Exercise =>
The answer must be every line of the records below that holds the word "vector".

Recorded data Block Start

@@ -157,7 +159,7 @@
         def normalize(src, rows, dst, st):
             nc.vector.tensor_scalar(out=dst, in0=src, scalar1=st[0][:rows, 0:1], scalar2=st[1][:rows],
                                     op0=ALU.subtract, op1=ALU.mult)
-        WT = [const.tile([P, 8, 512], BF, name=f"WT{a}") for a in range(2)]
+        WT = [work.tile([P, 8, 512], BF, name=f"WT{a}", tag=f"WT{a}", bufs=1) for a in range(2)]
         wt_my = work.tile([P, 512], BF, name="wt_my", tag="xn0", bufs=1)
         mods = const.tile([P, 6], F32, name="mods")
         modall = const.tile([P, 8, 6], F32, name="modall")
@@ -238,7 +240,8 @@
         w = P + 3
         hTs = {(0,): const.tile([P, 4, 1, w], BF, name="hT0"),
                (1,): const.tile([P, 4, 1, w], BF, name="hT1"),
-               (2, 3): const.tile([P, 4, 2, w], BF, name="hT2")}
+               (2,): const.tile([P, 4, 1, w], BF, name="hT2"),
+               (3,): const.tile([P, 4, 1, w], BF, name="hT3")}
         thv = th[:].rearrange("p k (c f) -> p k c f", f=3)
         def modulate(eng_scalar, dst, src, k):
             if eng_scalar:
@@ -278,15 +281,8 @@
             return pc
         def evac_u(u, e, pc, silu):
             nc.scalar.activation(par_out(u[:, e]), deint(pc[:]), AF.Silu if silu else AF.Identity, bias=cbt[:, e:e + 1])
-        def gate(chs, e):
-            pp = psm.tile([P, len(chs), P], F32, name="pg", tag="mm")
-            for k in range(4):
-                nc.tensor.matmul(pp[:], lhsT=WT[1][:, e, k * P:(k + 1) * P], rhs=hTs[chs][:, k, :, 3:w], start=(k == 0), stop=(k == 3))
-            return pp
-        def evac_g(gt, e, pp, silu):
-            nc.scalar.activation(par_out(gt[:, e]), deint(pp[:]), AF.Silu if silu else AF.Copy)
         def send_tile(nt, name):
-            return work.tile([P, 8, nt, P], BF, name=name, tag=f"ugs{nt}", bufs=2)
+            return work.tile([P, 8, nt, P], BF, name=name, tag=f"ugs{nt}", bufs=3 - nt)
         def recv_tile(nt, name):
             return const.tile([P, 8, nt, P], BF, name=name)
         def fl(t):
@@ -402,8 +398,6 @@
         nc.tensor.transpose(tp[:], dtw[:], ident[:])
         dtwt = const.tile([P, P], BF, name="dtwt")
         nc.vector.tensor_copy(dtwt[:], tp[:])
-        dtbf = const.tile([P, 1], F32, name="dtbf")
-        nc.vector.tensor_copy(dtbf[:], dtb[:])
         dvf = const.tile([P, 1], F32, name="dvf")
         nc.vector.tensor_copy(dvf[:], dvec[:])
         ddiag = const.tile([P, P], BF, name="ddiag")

Recorded data Block End

The completed task =>
             nc.vector.tensor_scalar(out=dst, in0=src, scalar1=st[0][:rows, 0:1], scalar2=st[1][:rows],
         nc.vector.tensor_copy(dtwt[:], tp[:])
-        nc.vector.tensor_copy(dtbf[:], dtb[:])
         nc.vector.tensor_copy(dvf[:], dvec[:])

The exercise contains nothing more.